If a shoe company wants to put out a public statement regarding global events, experts say it’s important that it come from a genuine place that aligns with existing values. “It can be jarring when it doesn’t feel genuine,” said Susannah Davda, a shoe consultant in London. “It has to appear not to be just trying to get more customers, but really tie in with the brand’s values that they are already communicating, and that their customers believe to be true.”

At the National Retail Federation’s Big Show in January, Dick’s Sporting Goods executive chairman Ed Stack recalled one such moment for his company. After the deadly 2018 school shooting in Parkland, Fla., Dick’s reduced the types of guns and ammunition it sells in stores. “We felt that it’s really important for us in certain issues, to step up and make a statement or be involved,” Stack said.

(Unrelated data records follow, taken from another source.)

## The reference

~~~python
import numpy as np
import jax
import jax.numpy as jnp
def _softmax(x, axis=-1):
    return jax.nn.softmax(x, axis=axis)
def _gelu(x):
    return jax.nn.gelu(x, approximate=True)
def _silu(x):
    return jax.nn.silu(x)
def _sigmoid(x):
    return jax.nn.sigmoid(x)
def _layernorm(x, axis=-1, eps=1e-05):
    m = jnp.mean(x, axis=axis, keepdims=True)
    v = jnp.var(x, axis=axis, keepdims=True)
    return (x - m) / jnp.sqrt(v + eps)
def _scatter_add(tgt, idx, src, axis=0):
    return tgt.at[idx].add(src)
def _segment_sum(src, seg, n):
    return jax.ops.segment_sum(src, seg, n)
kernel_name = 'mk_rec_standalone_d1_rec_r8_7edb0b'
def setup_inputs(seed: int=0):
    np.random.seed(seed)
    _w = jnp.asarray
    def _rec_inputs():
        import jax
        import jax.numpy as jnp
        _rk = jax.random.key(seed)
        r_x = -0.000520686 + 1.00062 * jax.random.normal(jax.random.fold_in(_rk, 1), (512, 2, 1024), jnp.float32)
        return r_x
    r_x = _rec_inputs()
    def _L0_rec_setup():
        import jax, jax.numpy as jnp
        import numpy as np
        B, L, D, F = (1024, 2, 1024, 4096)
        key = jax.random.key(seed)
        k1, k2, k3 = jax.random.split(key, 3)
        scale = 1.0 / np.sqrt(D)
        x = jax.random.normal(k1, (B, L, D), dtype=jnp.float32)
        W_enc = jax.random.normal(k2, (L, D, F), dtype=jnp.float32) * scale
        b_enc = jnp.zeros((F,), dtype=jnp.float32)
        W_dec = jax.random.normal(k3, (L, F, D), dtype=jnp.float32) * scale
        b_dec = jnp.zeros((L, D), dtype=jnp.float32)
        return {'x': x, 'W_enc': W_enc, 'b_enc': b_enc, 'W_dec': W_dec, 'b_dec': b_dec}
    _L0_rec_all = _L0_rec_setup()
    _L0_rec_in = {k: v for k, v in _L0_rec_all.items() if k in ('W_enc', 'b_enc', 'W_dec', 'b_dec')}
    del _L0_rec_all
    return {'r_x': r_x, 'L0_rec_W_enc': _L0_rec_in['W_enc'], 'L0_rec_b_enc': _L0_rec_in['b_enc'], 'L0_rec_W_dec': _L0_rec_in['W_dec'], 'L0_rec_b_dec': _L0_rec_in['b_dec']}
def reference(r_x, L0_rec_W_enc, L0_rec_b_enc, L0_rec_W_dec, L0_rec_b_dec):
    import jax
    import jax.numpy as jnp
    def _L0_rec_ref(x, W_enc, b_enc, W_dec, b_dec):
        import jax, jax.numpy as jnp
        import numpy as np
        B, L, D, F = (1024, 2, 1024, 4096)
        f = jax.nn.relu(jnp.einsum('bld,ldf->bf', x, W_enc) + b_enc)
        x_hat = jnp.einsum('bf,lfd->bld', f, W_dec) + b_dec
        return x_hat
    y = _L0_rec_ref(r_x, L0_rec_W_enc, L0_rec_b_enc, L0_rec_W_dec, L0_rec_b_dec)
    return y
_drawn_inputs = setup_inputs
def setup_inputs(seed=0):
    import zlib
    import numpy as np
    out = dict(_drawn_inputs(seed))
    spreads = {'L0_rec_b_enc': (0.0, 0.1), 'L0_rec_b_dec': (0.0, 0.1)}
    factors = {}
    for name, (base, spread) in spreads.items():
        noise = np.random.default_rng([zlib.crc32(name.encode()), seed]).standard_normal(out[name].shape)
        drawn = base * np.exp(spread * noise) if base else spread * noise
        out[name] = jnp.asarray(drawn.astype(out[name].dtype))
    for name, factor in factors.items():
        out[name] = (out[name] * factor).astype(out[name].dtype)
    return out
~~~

On the other hand, some shoe brands recognize their role might not be as a top commentator on political events. But even in that case, supporting employees during trying times is crucial. “The first thing that we always need to do is talk to our employees and our teammates about it,” Brooks CEO Jim Weber told FN in late October, in reference to the Israel-Hamas conflict. “We start with empathy and concern for innocent people that are affected and reaching out to our own teams and employees just to make sure they’re supported and they’re safe.”

At Allbirds, co-founder and CEO Joey Zwillinger told FN in November that he will typically communicate with employees when something happens that is “ultra significant that affects a lot of people at the company,” such as when Roe v. Wade was overturned or when Hamas attacked Israel on Oct. 7.

Martin Hoffmann, co-CEO of On Holding, also noted the importance of being there for employees. “It’s important to share a message of inclusion and to be aware that many parts of the world are currently not in good shape,” he told FN in November.